BNP draws up post-poll movement strategy
After having failed to force the government to postpone the January 5 election in the face of a massive crackdown, the main Opposition BNP is redrawing its strategy to launch a fresh movement. It will include hartal and countrywide organisational tour by BNP chairperson Khaleda Zia to drum up support for a fresh election. According to sources, Khaleda will soon start her tour to encourage her supporters and garner public support against the ruling Awami League to challenge the government’s constitutional legality. As part of the campaign, hartal, agitation, rallies and public meetings will be announced to compel the government to call a fresh election under a non-party caretaker government (CG), the sources said.
BNP standing committee member Mahbubur Rahman told The Independent that hartal will be announced, along with countrywide indefinite blockade, to realise the demand for a fresh election. Khaleda will soon start her countrywide organisational tour to unite BNP supporters and to make public the Awami League’s evil efforts to hang on to power through the farcical election, he added.
Rahman said though the government is claiming that the voter turnout in the 10th parliamentary election was 40 per cent, the actual figure was close to 10 per cent. The government has staged the farcical general election by keeping Khaleda in confinement, he alleged.
In a democracy, no political party is allowed to run a country on the mandate of so few voters, Rahman said, adding that the Awami League has no moral right to govern the nation.
The BNP is contemplating announcing a 72-hour countrywide hartal next week, so that the government is forced to announce a fresh election within January 24, which happens to be the last business day of the Ninth Parliament. Several leaders of the 18-Party Alliance said the political existence of the BNP and its alliance partners will be at stake if they step aside from the ongoing anti-government movement.
Sources said the BNP wants to adopt a go-slow policy, while its alliance partners want to pursue the course of a harsher anti-government campaign, so that the international community is forced to intervene to oust the government from power.
The party is also keeping close relations with diplomats of influential countries in the hope that they would not endorse the government elected through a non-participatory election. Some Opposition leaders, however, observed that the party had relied too much on foreign diplomats, instead of its grass-roots level leaders in pressing their demand, which ultimately resulted in the failure to gear up the anti-government movement.
When asked, Mahbubur Rahman, former Chief of the Army Staff, admitted
so much. He said they have not been able to force the government to postpone the 10th parliamentary election through their movement.

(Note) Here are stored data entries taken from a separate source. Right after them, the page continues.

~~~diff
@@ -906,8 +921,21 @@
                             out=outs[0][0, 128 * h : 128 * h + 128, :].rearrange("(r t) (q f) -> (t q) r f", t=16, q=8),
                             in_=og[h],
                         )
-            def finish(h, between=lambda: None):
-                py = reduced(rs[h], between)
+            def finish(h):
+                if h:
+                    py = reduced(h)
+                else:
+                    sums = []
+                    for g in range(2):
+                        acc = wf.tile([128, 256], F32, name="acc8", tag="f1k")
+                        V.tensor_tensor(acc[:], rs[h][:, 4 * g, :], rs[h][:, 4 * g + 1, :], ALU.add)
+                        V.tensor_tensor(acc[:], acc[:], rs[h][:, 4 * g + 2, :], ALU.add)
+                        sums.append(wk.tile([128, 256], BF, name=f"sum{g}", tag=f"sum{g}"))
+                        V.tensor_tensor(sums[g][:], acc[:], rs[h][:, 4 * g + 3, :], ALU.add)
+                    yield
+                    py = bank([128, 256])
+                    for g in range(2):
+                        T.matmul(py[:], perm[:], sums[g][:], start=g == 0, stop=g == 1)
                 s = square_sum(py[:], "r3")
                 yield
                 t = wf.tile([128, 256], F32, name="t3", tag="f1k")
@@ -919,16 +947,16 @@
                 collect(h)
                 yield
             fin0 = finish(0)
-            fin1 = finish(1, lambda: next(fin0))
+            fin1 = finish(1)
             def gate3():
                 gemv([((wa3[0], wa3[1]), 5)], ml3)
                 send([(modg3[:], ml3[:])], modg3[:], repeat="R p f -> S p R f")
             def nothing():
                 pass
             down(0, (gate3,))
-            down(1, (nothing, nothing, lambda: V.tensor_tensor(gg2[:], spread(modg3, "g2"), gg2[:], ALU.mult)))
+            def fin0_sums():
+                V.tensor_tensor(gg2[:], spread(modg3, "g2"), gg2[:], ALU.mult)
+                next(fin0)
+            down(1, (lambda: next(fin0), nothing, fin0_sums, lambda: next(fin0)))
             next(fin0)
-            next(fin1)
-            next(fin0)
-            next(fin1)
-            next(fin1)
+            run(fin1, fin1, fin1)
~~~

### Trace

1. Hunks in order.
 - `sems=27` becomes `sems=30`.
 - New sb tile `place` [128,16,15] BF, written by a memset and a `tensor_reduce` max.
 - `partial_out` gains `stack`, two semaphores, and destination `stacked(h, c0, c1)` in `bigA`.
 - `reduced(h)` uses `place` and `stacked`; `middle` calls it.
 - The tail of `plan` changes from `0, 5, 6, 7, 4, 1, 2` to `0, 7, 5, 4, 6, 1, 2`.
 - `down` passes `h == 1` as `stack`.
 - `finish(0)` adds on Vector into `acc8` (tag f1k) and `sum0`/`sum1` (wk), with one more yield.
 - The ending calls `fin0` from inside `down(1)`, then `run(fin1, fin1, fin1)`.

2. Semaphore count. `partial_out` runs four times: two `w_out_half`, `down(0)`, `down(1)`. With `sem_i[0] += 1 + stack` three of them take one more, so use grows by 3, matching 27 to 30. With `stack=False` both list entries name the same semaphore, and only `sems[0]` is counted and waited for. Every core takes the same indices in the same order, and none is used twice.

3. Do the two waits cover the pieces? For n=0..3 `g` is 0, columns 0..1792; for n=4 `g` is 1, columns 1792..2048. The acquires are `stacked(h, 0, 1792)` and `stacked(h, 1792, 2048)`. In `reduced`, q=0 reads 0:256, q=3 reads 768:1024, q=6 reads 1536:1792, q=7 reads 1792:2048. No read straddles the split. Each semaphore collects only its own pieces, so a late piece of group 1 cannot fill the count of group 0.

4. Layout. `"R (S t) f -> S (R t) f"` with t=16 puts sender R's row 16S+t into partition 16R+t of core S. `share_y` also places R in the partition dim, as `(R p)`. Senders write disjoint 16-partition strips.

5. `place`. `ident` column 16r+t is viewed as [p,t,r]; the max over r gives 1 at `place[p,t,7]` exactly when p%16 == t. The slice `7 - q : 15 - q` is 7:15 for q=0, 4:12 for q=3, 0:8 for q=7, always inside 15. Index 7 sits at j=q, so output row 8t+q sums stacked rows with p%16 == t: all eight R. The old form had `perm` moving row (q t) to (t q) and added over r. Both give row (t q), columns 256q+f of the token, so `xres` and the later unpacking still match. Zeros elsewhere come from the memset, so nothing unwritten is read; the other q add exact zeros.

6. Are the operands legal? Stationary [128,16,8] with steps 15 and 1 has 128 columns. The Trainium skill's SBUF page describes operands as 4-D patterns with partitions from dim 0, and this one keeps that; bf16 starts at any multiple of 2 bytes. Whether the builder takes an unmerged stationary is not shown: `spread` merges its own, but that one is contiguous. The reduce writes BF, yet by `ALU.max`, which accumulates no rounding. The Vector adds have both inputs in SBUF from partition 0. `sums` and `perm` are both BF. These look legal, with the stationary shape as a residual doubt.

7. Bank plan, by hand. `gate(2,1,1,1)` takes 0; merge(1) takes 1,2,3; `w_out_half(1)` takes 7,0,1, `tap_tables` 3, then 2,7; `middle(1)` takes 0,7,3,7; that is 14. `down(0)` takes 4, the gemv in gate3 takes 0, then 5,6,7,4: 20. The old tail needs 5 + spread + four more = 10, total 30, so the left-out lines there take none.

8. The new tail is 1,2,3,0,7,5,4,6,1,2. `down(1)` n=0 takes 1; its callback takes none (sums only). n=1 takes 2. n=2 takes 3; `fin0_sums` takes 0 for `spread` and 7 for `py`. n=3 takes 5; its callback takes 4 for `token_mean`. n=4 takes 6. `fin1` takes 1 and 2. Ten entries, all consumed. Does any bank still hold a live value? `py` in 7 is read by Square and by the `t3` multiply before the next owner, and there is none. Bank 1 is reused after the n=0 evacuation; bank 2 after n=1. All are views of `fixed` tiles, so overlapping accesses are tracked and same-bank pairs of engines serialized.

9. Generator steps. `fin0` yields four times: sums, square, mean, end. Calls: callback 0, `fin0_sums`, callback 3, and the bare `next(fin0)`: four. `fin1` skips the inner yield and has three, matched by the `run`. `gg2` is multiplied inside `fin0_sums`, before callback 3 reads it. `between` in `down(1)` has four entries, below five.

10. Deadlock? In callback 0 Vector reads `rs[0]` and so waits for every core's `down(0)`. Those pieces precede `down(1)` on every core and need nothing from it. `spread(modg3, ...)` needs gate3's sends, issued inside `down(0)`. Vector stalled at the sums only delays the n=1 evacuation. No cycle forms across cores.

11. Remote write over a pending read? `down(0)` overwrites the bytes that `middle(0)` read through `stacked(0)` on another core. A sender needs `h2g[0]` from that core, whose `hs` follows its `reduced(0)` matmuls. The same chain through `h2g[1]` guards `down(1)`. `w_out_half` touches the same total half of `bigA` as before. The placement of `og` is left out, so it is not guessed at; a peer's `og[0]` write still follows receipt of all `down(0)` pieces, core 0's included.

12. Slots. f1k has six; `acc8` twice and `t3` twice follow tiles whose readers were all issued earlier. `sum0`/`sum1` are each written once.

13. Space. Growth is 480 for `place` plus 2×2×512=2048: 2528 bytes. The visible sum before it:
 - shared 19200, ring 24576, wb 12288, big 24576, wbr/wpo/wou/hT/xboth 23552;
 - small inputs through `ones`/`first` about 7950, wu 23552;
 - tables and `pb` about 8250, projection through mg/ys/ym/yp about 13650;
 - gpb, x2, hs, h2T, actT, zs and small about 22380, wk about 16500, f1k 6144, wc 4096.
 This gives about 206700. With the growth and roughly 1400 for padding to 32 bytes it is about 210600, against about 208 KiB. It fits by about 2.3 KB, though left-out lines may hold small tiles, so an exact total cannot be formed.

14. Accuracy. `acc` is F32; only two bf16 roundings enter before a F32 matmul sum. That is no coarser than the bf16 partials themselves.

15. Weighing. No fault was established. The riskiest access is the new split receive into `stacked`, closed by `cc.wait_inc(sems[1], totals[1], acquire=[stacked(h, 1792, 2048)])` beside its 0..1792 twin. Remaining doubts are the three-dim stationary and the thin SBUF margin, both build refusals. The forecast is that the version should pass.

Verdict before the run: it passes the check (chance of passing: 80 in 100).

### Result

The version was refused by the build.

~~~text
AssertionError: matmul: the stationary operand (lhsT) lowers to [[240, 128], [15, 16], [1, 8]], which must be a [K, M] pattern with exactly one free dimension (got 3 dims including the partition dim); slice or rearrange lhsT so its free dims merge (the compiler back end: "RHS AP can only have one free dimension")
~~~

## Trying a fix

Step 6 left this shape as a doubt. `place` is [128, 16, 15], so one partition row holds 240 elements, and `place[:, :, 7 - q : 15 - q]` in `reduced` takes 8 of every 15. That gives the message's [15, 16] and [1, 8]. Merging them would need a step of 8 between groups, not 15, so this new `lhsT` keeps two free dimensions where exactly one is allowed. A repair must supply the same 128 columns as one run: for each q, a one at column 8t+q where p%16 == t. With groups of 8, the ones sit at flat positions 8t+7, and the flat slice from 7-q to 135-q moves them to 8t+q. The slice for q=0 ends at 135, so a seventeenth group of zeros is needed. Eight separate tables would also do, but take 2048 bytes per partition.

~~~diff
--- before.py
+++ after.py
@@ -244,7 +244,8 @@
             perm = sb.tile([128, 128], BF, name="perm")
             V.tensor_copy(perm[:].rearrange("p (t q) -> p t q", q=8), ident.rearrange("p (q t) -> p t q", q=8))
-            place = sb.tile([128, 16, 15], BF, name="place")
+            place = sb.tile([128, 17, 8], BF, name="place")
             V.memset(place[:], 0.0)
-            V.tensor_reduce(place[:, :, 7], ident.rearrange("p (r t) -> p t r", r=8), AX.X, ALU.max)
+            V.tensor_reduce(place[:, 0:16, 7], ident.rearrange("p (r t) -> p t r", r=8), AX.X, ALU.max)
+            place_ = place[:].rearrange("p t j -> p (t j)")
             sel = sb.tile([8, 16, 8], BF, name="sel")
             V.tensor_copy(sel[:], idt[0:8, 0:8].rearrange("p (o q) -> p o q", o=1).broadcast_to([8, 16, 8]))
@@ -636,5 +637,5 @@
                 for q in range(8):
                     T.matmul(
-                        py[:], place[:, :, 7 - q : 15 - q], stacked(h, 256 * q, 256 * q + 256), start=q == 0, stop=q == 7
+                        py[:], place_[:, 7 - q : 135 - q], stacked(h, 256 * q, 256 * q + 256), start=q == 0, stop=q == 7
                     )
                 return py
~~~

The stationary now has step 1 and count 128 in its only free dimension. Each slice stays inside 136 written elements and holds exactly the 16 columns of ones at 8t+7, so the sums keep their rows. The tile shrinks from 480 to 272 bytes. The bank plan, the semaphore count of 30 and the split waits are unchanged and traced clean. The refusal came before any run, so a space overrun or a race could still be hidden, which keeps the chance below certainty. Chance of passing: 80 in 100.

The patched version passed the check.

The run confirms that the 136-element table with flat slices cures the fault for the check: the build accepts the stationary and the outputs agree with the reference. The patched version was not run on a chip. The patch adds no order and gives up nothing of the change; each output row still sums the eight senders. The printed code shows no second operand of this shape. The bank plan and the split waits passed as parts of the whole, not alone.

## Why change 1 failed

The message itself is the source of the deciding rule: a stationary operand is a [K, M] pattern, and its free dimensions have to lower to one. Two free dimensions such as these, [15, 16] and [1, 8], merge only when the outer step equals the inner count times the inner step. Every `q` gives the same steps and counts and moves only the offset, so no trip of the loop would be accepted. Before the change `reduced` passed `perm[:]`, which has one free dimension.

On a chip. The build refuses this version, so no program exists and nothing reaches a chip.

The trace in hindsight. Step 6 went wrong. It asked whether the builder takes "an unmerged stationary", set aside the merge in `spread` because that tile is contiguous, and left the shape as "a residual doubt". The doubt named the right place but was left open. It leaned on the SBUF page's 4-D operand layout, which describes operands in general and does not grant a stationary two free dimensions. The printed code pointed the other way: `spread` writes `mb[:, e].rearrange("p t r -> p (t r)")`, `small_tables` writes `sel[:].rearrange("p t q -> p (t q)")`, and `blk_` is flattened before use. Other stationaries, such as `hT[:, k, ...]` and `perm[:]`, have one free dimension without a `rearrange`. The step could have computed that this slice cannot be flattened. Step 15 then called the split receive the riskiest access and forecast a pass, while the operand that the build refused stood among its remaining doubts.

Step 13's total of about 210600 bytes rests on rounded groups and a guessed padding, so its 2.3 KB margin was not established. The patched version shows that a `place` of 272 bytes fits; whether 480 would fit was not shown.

“We wanted to wage an intensive movement, but the government’s autocratic attitude foiled all our efforts. By violating all democratic norms, the government arrested almost all our senior leaders, shut down our party office and started a massive crackdown on our activists across the country. They also confined our party chief in her house by force,” he added.
According to party insiders, the Opposition would wait for the response of the international community to the government elected through the lopsided election and afterwards define their movement strategy. If the international community exerts pressure on the AL-led government to hold another parliamentary poll, the BNP will launch its movement to realise its demand for a fresh election under a non-party CG oversight, they noted.